One summer when my kids were small they all conspired for my time seemingly every second of every day.
I remember feeling so overwhelmed. It was so hard to focus on each individual soul when 5 of them hovered in my orbit near constantly, telling elaborate stories and demanding, “Mom, look at me!” (For the love of all that is good and holy I AM looking.) And they just needed food at all hours and bandaids for invisible ouchies and just so much attention.
It quite frankly might have the beginning of me hiding in the closet. But I knew they needed me, so I came out and we devised a plan.
After dinner each night (and before that magical moment known as bedtime) I would go sit under the stars on the deck with a blanket.
And one by one each would come out to chat with me. We would set the timer for just 10 minutes while inside my husband kept the circus going. Undivided attention was there for them in the quiet.
They’d slip out the sliding door in their jammies and I’d lift the blanket and my baby would snuggle next to me and just talk and I’d listen.
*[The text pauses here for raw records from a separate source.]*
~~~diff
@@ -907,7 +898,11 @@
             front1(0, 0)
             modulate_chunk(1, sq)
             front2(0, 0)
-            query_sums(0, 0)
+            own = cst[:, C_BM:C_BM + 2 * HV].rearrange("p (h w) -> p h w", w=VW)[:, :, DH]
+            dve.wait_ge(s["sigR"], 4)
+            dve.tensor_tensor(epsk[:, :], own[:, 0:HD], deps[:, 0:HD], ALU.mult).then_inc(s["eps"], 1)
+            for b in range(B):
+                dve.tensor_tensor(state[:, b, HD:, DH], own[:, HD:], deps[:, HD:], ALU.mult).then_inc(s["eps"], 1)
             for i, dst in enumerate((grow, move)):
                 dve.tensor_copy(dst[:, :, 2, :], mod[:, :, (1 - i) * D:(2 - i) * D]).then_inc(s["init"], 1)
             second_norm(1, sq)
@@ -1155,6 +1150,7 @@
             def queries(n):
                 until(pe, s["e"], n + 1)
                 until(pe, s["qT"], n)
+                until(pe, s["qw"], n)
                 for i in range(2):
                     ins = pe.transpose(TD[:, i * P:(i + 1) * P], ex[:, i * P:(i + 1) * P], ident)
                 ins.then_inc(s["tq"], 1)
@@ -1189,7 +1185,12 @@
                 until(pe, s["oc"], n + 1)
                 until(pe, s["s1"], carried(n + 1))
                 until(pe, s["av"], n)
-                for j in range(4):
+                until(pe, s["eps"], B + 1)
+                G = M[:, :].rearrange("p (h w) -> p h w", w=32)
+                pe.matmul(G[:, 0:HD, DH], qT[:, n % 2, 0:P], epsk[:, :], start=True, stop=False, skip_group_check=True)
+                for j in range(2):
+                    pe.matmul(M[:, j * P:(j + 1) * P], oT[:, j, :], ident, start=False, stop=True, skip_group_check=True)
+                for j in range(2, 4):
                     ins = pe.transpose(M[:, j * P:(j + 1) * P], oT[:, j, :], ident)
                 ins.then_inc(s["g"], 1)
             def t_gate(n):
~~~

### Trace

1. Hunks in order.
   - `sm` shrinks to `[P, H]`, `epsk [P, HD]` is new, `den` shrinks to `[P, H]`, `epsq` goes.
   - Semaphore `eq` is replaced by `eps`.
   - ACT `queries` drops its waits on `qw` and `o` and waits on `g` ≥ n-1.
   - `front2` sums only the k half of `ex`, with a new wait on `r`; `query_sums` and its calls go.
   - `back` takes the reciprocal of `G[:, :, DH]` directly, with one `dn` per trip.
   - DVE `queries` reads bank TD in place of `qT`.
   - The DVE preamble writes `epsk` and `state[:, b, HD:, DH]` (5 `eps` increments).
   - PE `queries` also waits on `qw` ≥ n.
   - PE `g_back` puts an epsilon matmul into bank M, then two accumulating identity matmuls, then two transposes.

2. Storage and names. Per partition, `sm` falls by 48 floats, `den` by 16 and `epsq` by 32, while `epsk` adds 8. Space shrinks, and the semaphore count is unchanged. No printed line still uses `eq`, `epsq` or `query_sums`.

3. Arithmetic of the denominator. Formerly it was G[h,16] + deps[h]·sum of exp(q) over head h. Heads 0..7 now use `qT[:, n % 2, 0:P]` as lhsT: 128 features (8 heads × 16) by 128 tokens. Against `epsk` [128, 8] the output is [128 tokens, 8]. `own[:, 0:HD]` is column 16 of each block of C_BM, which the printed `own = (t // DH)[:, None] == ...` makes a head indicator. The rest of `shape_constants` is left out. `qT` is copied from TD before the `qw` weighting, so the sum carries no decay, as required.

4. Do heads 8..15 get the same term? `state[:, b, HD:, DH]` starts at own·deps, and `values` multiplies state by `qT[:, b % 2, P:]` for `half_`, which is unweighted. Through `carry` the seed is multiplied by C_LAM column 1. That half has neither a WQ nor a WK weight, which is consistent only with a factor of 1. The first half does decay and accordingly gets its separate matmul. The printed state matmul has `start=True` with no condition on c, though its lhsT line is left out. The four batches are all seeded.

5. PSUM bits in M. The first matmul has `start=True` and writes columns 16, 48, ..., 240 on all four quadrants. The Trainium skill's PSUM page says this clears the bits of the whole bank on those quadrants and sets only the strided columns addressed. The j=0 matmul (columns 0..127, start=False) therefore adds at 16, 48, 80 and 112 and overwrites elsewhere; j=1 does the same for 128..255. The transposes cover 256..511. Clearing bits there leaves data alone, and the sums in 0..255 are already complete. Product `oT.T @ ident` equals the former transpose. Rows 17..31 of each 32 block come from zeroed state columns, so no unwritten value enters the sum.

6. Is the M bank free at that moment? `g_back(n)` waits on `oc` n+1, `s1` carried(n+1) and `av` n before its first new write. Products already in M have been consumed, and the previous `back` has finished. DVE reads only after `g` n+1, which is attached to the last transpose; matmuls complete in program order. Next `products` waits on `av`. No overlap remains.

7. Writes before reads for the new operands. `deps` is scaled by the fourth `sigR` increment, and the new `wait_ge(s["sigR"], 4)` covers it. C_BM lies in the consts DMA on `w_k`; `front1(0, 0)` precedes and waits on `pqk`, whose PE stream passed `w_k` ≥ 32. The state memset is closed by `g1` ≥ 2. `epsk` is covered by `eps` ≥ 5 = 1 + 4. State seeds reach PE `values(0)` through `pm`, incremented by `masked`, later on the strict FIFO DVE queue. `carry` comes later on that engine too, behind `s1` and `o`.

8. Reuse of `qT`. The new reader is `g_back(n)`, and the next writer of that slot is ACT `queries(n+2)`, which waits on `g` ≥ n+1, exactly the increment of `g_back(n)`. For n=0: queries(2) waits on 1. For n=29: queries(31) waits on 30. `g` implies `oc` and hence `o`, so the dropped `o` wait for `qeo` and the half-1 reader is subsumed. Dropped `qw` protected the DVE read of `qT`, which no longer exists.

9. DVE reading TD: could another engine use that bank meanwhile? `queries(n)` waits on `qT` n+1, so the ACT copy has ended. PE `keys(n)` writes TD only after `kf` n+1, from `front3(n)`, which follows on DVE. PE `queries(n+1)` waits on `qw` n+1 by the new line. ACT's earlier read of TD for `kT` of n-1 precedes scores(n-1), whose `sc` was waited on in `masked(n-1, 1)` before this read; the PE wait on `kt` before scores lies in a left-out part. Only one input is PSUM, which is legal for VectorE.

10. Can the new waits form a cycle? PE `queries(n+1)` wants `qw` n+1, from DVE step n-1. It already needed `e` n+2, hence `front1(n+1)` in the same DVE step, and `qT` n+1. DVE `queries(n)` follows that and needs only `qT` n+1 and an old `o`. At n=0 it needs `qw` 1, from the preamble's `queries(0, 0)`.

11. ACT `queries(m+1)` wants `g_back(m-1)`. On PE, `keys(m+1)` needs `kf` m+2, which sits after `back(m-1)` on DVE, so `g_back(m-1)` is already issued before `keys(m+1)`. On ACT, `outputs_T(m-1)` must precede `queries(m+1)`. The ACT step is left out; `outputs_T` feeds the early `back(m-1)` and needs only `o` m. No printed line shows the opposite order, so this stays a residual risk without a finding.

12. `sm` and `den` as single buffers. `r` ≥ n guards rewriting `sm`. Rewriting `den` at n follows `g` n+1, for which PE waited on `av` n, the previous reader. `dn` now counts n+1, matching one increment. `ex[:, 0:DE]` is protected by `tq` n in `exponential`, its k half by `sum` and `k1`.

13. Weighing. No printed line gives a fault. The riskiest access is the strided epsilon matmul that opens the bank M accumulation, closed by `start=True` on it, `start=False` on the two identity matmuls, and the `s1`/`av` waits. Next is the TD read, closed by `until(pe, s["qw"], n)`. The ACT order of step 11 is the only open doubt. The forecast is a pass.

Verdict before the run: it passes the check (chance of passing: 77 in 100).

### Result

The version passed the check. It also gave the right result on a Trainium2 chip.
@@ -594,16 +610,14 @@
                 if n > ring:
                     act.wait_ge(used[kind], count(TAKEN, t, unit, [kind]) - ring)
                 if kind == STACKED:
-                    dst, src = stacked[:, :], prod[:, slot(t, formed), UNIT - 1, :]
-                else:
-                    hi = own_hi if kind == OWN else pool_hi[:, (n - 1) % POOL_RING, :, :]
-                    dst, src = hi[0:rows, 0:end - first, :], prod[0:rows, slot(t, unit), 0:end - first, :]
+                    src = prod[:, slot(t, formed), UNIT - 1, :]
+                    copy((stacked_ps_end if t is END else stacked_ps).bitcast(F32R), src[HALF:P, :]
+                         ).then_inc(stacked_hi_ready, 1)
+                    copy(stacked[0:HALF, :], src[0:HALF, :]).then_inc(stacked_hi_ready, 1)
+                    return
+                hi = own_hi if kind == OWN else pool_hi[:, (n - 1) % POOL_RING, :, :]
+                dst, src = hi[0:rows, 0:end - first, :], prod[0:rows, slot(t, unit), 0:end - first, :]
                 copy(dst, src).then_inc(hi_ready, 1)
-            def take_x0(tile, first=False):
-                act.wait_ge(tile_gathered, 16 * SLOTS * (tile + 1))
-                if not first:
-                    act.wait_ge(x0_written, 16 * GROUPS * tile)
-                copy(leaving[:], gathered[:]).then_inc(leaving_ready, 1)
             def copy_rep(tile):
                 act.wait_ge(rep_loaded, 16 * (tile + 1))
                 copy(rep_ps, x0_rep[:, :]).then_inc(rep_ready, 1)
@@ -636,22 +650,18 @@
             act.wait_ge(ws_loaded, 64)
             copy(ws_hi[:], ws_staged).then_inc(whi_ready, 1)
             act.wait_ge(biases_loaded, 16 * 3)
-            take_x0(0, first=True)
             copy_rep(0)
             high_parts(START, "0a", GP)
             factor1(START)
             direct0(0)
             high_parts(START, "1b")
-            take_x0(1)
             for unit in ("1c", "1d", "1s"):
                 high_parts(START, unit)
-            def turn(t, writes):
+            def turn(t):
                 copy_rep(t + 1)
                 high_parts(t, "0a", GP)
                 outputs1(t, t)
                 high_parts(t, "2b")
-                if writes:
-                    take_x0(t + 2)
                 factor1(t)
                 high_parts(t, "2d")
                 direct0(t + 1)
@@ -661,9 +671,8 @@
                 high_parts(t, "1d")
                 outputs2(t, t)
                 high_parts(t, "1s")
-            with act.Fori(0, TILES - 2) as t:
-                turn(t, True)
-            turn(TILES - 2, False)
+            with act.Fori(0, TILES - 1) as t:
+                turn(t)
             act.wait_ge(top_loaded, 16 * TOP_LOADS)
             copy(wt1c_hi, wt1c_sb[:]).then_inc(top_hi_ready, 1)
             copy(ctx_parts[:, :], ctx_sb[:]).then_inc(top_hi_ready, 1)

Or we’d look at the stars, maybe sing a little twinkle twinkle with the two year old, listen to the boy talk about LEGO creations and nerf and hear the ins and outs of all the friendship of the girls.
I don’t remember the contents of most of these conversations. I do remember hurts shared and good things celebrated. I remember my quiet boy not even pausing for breath in those 10 minutes he had so much to say,
I remember knowing it was going so fast and that I’d never regret the time I was spending under the stars with my kids.
I now only wish I had it all on film to sit back and watch and wonder at.
But then, I really don’t need to because those talks became a part of us.
We’re mostly still good at talking. Even the tall ones still have lots to say.
The actions we take when they are little become a part of their very fiber.
We listen...and they become kids who tell us things.
We make the time for them...and they become kids who make time for us.
We pour our love into them...and they become loved people. And well loved people can love people well.
No small moment with our babies is ever wasted. Take a moment to leave the work behind and sit under the stars. You’ll never regret it.